The superior court file contains a letter from Wells Fargo bank dated August 27, 1999, informing Dougherty that Karton had levied on roughly $51,000 in Dougherty’s accounts. It is undisputed that by October 4, 1999, Karton had seized approximately $56,000 of Dougherty’s funds in partial satisfaction of the default judgment.
II. Dougherty’s Motions to Vacate and Other Applications
Dougherty filed a number of motions and other applications in the trial court, seeking to set aside the default or stay the proceedings. None was successful.
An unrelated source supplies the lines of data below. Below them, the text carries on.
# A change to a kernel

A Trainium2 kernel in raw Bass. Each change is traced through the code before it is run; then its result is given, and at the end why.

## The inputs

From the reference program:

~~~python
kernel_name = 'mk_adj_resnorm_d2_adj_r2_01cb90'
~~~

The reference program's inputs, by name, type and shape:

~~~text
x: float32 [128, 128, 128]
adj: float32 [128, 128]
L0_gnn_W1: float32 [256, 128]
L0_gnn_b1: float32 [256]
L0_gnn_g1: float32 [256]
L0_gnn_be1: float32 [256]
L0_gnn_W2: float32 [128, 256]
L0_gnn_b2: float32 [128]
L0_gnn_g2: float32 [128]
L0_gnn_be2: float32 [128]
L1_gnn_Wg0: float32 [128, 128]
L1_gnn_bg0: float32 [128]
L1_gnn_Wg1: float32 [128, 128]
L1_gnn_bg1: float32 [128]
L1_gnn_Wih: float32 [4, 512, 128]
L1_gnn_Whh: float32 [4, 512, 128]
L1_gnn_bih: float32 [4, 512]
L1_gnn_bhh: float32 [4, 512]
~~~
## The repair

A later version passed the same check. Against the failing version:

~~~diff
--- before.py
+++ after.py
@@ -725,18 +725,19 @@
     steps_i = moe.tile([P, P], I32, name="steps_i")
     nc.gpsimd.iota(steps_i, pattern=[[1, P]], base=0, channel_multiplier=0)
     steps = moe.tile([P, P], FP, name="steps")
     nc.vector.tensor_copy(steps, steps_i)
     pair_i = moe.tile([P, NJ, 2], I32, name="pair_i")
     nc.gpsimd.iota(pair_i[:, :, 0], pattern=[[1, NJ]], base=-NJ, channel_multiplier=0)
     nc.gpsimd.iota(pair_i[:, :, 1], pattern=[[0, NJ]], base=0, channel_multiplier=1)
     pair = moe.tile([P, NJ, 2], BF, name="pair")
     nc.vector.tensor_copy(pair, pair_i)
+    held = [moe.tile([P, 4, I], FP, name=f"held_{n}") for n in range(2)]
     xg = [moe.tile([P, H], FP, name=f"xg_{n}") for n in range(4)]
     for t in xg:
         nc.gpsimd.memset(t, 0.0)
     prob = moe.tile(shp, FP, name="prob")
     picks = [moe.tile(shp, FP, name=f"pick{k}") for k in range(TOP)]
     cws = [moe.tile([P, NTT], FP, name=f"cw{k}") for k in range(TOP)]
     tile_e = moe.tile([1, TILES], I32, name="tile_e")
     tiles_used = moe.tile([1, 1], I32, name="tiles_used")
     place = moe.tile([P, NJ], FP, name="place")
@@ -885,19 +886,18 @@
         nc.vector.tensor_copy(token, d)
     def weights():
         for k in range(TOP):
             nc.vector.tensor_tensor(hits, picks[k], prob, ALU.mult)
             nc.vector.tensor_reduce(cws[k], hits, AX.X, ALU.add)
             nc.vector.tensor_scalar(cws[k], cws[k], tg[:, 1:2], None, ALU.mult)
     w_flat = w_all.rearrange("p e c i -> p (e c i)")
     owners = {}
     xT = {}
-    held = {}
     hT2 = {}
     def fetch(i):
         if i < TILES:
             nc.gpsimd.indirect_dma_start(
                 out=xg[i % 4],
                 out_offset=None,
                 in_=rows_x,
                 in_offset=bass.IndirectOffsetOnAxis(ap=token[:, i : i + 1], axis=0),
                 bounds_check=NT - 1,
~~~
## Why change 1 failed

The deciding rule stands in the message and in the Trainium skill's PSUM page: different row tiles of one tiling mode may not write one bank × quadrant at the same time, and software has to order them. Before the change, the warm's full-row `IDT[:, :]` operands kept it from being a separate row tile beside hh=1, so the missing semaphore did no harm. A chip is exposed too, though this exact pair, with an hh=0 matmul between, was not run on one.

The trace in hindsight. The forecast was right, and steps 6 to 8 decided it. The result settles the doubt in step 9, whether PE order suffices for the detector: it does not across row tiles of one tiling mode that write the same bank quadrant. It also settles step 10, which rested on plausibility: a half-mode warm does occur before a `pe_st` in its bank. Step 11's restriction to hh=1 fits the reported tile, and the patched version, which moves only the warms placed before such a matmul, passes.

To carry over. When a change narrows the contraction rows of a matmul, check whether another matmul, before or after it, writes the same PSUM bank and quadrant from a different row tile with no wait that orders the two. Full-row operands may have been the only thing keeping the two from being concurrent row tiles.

On July 23, 1999 (i.e., after entry of default but before entry of the default judgment), Dougherty filed a request for a stay. In a supporting declaration, Dougherty’s counsel stated that Dougherty had requested arbitration of the fee dispute before the Los Angeles County Bar Association. He further stated that the bar association had found that the request was timely, rejecting Karton’s contention that it was not. On that basis, Dougherty requested “a stay of these proceedings pending arbitration.” On July 30, 1999, the court entered a minute order denying Dougherty’s request on the ground that “Defendant has no standing.”
On September 3, 1999 (i.e., after entry of the default judgment), Dougherty filed an ex parte application for a stay and “return of property” pending a hearing on a motion to set aside the default judgment. On the...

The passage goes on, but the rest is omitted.